Action item: Reproduce all of the entries below exactly, without a single change.

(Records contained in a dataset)
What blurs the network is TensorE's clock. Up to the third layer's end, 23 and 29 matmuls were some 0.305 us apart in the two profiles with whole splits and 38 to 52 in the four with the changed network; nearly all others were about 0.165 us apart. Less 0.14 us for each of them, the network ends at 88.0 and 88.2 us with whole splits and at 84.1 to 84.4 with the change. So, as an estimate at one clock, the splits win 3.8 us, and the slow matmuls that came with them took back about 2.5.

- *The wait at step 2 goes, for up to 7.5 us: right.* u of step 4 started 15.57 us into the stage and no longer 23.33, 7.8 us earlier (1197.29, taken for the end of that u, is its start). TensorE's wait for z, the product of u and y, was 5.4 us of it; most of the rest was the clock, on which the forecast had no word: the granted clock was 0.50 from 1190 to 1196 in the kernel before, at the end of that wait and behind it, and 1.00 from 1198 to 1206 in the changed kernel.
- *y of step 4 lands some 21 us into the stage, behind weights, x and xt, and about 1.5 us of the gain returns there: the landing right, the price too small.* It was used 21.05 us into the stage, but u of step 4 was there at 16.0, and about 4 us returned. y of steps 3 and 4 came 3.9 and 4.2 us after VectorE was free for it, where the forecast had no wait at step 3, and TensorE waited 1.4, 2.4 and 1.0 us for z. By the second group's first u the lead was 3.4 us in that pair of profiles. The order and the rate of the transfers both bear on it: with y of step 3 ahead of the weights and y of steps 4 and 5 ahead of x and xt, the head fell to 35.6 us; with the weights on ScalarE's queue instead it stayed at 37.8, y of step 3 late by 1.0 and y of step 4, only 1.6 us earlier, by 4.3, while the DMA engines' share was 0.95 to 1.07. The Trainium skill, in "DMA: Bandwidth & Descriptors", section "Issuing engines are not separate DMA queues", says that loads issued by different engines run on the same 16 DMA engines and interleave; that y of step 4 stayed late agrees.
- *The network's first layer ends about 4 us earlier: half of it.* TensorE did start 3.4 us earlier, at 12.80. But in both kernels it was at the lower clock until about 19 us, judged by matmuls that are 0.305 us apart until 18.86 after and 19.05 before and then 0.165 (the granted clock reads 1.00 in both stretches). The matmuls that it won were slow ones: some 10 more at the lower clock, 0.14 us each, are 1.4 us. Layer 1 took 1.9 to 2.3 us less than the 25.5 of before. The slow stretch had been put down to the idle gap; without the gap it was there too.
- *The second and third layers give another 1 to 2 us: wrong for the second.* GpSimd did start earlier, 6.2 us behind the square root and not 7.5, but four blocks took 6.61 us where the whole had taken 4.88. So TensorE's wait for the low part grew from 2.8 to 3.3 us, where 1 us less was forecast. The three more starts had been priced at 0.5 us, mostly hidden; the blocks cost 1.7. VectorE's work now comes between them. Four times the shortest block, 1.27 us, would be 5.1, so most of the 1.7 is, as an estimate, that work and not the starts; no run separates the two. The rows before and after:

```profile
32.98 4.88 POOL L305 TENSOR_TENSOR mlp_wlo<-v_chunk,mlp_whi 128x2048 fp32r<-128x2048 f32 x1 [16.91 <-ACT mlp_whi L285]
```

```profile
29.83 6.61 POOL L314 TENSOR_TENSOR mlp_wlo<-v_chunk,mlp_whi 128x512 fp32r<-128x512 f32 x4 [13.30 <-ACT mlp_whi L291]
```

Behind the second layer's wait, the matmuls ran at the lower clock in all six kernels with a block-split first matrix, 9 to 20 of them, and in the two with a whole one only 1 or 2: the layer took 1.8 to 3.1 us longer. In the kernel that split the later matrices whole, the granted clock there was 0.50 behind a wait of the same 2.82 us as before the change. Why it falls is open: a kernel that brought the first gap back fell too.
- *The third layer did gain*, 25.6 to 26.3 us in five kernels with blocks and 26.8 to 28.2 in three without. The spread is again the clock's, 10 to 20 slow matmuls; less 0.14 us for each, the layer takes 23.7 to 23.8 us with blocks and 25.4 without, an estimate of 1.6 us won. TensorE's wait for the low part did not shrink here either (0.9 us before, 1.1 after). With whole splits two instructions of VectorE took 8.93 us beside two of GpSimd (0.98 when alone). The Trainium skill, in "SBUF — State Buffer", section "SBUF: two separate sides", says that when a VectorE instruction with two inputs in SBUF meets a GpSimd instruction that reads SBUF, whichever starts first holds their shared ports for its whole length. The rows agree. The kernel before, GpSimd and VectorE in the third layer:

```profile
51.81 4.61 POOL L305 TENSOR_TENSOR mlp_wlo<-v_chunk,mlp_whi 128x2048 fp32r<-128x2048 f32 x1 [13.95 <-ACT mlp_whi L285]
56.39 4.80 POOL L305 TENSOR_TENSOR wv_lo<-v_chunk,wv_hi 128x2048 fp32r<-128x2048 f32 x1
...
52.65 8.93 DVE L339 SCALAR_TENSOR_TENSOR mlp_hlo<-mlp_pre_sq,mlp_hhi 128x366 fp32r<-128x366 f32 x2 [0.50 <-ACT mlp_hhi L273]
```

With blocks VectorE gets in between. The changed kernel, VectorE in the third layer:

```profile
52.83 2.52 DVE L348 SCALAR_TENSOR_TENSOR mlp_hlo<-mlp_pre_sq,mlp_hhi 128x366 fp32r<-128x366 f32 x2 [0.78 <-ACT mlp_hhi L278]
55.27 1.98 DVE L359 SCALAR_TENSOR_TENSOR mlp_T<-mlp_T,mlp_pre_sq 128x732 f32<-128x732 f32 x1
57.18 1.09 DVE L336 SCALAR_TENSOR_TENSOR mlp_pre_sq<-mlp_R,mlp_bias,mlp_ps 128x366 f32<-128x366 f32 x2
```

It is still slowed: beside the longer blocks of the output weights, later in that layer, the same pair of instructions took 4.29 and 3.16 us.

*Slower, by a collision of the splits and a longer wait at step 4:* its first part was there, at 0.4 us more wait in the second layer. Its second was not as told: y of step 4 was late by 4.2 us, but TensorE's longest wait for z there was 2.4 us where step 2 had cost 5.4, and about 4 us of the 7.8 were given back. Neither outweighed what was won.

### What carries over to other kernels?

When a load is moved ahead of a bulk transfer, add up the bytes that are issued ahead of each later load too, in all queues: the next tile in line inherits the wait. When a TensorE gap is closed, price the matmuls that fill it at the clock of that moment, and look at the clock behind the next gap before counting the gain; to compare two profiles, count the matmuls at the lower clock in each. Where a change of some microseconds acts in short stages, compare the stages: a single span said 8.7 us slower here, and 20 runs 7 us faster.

Expected answer:
What blurs the network is TensorE's clock. Up to the third layer's end, 23 and 29 matmuls were some 0.305 us apart in the two profiles with whole splits and 38 to 52 in the four with the changed network; nearly all others were about 0.165 us apart. Less 0.14 us for each of them, the network ends at 88.0 and 88.2 us with whole splits and at 84.1 to 84.4 with the change. So, as an estimate at one clock, the splits win 3.8 us, and the slow matmuls that came with them took back about 2.5.

- *The wait at step 2 goes, for up to 7.5 us: right.* u of step 4 started 15.57 us into the stage and no longer 23.33, 7.8 us earlier (1197.29, taken for the end of that u, is its start). TensorE's wait for z, the product of u and y, was 5.4 us of it; most of the rest was the clock, on which the forecast had no word: the granted clock was 0.50 from 1190 to 1196 in the kernel before, at the end of that wait and behind it, and 1.00 from 1198 to 1206 in the changed kernel.
- *y of step 4 lands some 21 us into the stage, behind weights, x and xt, and about 1.5 us of the gain returns there: the landing right, the price too small.* It was used 21.05 us into the stage, but u of step 4 was there at 16.0, and about 4 us returned. y of steps 3 and 4 came 3.9 and 4.2 us after VectorE was free for it, where the forecast had no wait at step 3, and TensorE waited 1.4, 2.4 and 1.0 us for z. By the second group's first u the lead was 3.4 us in that pair of profiles. The order and the rate of the transfers both bear on it: with y of step 3 ahead of the weights and y of steps 4 and 5 ahead of x and xt, the head fell to 35.6 us; with the weights on ScalarE's queue instead it stayed at 37.8, y of step 3 late by 1.0 and y of step 4, only 1.6 us earlier, by 4.3, while the DMA engines' share was 0.95 to 1.07. The Trainium skill, in "DMA: Bandwidth & Descriptors", section "Issuing engines are not separate DMA queues", says that loads issued by different engines run on the same 16 DMA engines and interleave; that y of step 4 stayed late agrees.
- *The network's first layer ends about 4 us earlier: half of it.* TensorE did start 3.4 us earlier, at 12.80. But in both kernels it was at the lower clock until about 19 us, judged by matmuls that are 0.305 us apart until 18.86 after and 19.05 before and then 0.165 (the granted clock reads 1.00 in both stretches). The matmuls that it won were slow ones: some 10 more at the lower clock, 0.14 us each, are 1.4 us. Layer 1 took 1.9 to 2.3 us less than the 25.5 of before. The slow stretch had been put down to the idle gap; without the gap it was there too.
- *The second and third layers give another 1 to 2 us: wrong for the second.* GpSimd did start earlier, 6.2 us behind the square root and not 7.5, but four blocks took 6.61 us where the whole had taken 4.88. So TensorE's wait for the low part grew from 2.8 to 3.3 us, where 1 us less was forecast. The three more starts had been priced at 0.5 us, mostly hidden; the blocks cost 1.7. VectorE's work now comes between them. Four times the shortest block, 1.27 us, would be 5.1, so most of the 1.7 is, as an estimate, that work and not the starts; no run separates the two. The rows before and after:

```profile
32.98 4.88 POOL L305 TENSOR_TENSOR mlp_wlo<-v_chunk,mlp_whi 128x2048 fp32r<-128x2048 f32 x1 [16.91 <-ACT mlp_whi L285]
```

```profile
29.83 6.61 POOL L314 TENSOR_TENSOR mlp_wlo<-v_chunk,mlp_whi 128x512 fp32r<-128x512 f32 x4 [13.30 <-ACT mlp_whi L291]
```

Behind the second layer's wait, the matmuls ran at the lower clock in all six kernels with a block-split first matrix, 9 to 20 of them, and in the two with a whole one only 1 or 2: the layer took 1.8 to 3.1 us longer. In the kernel that split the later matrices whole, the granted clock there was 0.50 behind a wait of the same 2.82 us as before the change. Why it falls is open: a kernel that brought the first gap back fell too.
- *The third layer did gain*, 25.6 to 26.3 us in five kernels with blocks and 26.8 to 28.2 in three without. The spread is again the clock's, 10 to 20 slow matmuls; less 0.14 us for each, the layer takes 23.7 to 23.8 us with blocks and 25.4 without, an estimate of 1.6 us won. TensorE's wait for the low part did not shrink here either (0.9 us before, 1.1 after). With whole splits two instructions of VectorE took 8.93 us beside two of GpSimd (0.98 when alone). The Trainium skill, in "SBUF — State Buffer", section "SBUF: two separate sides", says that when a VectorE instruction with two inputs in SBUF meets a GpSimd instruction that reads SBUF, whichever starts first holds their shared ports for its whole length. The rows agree. The kernel before, GpSimd and VectorE in the third layer:

```profile
51.81 4.61 POOL L305 TENSOR_TENSOR mlp_wlo<-v_chunk,mlp_whi 128x2048 fp32r<-128x2048 f32 x1 [13.95 <-ACT mlp_whi L285]
56.39 4.80 POOL L305 TENSOR_TENSOR wv_lo<-v_chunk,wv_hi 128x2048 fp32r<-128x2048 f32 x1
...
52.65 8.93 DVE L339 SCALAR_TENSOR_TENSOR mlp_hlo<-mlp_pre_sq,mlp_hhi 128x366 fp32r<-128x366 f32 x2 [0.50 <-ACT mlp_hhi L273]
```

With blocks VectorE gets in between. The changed kernel, VectorE in the third layer:

```profile
52.83 2.52 DVE L348 SCALAR_TENSOR_TENSOR mlp_hlo<-mlp_pre_sq,mlp_hhi 128x366 fp32r<-128x366 f32 x2 [0.78 <-ACT mlp_hhi L278]
55.27 1.98 DVE L359 SCALAR_TENSOR_TENSOR mlp_T<-mlp_T,mlp_pre_sq 128x732 f32<-128x732 f32 x1
57.18 1.09 DVE L336 SCALAR_TENSOR_TENSOR mlp_pre_sq<-mlp_R,mlp_bias,mlp_ps 128x366 f32<-128x366 f32 x2
```

It is still slowed: beside the longer blocks of the output weights, later in that layer, the same pair of instructions took 4.29 and 3.16 us.

*Slower, by a collision of the splits and a longer wait at step 4:* its first part was there, at 0.4 us more wait in the second layer. Its second was not as told: y of step 4 was late by 4.2 us, but TensorE's longest wait for z there was 2.4 us where step 2 had cost 5.4, and about 4 us of the 7.8 were given back. Neither outweighed what was won.

### What carries over to other kernels?

When a load is moved ahead of a bulk transfer, add up the bytes that are issued ahead of each later load too, in all queues: the next tile in line inherits the wait. When a TensorE gap is closed, price the matmuls that fill it at the clock of that moment, and look at the clock behind the next gap before counting the gain; to compare two profiles, count the matmuls at the lower clock in each. Where a change of some microseconds acts in short stages, compare the stages: a single span said 8.7 us slower here, and 20 runs 7 us faster.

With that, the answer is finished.